Our indirect reflections test measures the amount of light that diffuses across the screen. As mentioned before, when light hits the screen, it's either absorbed, reflected to the source like a mirror, or is scattered across the screen. Matte finishes typically diffuse the light across the screen, creating an effect where the light looks like a hazy circle. This measurement is important for rooms with a few lights, but none that are directly on it, such as if you're in a room with a window, but the sun isn't directly shining through it.

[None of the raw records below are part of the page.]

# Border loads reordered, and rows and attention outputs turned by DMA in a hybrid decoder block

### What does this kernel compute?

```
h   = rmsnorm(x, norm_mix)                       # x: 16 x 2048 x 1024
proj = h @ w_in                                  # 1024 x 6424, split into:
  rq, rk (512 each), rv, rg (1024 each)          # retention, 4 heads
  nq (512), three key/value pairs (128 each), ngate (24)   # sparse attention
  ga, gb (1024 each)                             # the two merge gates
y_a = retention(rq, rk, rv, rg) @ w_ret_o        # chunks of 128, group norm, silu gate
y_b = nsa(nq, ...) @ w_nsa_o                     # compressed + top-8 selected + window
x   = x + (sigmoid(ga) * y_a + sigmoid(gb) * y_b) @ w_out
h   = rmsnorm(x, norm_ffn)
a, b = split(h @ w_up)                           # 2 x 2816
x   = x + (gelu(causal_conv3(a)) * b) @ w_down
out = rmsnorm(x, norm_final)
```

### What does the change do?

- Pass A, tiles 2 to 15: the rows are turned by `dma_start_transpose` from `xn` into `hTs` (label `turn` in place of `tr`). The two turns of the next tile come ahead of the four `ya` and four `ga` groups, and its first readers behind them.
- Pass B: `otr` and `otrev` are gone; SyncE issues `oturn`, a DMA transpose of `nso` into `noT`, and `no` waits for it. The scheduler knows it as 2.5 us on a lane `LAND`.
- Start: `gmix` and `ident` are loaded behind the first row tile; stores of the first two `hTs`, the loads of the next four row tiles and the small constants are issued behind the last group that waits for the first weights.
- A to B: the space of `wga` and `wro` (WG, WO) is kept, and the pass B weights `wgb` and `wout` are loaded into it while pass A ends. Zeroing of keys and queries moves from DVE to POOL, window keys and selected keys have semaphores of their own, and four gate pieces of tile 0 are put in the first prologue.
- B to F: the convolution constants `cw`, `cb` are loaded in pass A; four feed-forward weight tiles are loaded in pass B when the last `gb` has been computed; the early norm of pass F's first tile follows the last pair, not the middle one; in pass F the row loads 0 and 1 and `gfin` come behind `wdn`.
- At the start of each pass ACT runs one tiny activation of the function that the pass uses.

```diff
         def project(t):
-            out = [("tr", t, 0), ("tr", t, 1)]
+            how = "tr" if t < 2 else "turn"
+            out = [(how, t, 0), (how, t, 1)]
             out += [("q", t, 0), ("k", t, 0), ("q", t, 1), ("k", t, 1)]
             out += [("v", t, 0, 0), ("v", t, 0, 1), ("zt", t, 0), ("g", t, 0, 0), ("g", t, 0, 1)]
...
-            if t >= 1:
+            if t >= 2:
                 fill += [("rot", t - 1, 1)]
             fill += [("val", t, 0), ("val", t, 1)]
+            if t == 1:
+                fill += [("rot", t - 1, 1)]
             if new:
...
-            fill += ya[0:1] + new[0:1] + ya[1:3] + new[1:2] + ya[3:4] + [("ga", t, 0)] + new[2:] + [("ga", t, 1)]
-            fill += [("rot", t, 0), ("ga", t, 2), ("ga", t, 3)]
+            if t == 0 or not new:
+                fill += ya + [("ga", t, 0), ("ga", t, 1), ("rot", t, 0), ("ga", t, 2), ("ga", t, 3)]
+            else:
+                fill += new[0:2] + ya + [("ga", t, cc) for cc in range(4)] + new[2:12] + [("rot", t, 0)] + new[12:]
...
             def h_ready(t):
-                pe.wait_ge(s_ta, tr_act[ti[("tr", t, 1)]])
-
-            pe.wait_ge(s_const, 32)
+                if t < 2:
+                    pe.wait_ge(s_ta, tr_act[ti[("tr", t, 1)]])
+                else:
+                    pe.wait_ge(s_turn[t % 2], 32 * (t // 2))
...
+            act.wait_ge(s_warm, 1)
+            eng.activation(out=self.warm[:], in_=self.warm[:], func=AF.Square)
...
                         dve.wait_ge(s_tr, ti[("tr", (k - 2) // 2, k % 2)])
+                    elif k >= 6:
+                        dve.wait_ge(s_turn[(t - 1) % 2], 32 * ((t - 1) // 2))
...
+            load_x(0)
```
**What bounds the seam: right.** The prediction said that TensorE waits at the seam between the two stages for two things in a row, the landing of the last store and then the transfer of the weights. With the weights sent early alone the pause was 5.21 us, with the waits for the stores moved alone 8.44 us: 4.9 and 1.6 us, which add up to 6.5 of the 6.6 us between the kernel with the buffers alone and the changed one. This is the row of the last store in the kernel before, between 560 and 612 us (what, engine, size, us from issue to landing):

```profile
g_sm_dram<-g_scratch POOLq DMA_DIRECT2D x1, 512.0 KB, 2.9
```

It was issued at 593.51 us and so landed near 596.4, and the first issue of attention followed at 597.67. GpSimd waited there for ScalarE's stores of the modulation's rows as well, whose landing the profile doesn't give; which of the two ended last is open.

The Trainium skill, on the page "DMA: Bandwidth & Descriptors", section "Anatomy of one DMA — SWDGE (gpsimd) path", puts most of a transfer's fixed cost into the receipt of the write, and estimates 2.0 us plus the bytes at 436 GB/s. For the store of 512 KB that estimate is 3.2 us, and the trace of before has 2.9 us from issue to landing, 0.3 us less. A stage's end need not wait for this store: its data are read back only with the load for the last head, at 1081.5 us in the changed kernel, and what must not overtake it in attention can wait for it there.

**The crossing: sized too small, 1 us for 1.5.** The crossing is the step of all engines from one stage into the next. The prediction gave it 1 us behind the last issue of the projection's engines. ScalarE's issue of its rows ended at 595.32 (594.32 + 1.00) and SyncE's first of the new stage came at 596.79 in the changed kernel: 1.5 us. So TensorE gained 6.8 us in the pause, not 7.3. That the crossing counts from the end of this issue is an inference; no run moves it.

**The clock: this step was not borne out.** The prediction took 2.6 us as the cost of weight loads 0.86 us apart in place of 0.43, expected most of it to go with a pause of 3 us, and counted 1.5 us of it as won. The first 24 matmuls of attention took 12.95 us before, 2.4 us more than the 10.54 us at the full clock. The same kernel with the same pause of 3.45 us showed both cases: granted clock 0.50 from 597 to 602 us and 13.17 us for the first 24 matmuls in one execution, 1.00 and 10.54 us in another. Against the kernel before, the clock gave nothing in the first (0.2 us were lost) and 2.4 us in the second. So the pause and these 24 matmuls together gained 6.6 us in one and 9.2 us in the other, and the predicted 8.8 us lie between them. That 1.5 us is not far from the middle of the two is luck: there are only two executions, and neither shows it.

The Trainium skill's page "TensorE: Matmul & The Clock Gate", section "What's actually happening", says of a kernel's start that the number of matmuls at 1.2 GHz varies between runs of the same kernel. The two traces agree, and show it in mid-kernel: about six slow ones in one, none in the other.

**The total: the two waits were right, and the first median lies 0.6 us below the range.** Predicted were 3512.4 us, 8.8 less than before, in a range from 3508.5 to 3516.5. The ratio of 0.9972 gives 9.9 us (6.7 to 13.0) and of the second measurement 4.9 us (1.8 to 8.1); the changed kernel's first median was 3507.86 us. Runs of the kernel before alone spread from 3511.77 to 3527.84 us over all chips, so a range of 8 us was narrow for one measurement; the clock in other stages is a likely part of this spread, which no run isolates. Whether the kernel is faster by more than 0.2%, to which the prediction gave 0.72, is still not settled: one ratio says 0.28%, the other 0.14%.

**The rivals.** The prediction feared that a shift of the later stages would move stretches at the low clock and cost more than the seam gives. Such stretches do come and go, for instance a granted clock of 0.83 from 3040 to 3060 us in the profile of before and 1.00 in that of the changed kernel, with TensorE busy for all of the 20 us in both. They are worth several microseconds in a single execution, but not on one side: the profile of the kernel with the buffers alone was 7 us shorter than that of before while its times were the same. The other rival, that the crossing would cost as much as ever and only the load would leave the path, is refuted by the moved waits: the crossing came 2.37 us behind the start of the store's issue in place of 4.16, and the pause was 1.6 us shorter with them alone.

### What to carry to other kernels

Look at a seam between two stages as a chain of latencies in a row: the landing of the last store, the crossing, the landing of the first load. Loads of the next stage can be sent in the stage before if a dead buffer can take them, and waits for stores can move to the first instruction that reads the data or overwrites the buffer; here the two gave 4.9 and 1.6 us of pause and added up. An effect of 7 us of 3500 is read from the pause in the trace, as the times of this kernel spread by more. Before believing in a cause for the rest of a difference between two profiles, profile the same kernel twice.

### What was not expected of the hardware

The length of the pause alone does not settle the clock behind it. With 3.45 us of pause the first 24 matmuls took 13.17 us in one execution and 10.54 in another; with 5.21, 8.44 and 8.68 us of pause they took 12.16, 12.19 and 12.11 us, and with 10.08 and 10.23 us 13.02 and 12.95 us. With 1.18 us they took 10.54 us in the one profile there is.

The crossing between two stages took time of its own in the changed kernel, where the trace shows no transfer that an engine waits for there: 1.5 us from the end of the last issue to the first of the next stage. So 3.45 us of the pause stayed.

We use a similar process as when we measure the total reflections, using the same sphere and torch lamp. However, this time the sphere is rotated so that the light directly reflecting off the screen comes back out through the sphere. Any light that reflects off the screen like a mirror isn't counted for in this test, and we just want to see the amount of light that scatters across the monitor. Once again, we measure the indirect reflections as a percentage of the total light displayed on it; a monitor with 3% indirect reflections has 97% of light either being absorbed or reflected outwards.
Finally, we also want to know the percentage of light that's being reflected off the screen like a mirror. Calculating this is really simple: we subtract the indirect reflections percentage from the total reflections, and this gives us the calculated direct reflections. Essentially, the direct reflections and the indirect reflections add up to the total reflections. So, if a monitor has 2% direct reflections and 3% indirect reflections, that means 5% of the total light is being reflected, while the other 95% is absorbed by the screen. Knowing the amount of direct reflections is good if you have light sources facing towards the screen, as it can get distracting if there are too many reflections going into your eyes.
In terms of improving the actual reflection handling, there isn't much you can do. However, you can reduce the total amount of glare by moving the screen away from light sources, and if possible, into dim rooms. If you have a desktop at the office and can't move it, try raising the monitor's brightness settings, as many monitors can easily get bright enough to fight glare.
Having a monitor with good reflection handling is important if you work in a well-lit room. You don't want too much light reflecting off the display, or it can be distracting and even hard to see the screen properly. Most monitors have an anti-glare coating that absorbs the majority of light directed towards them. Different types of coating react with light in their own unique ways, and most monitors have a matte finish that diffuses light across the screen in an attempt to reduce the amount of glare. If you still have trouble seeing your screen in a well-lit room, you can also try to raise the monitor's brightness or position it away from light sources.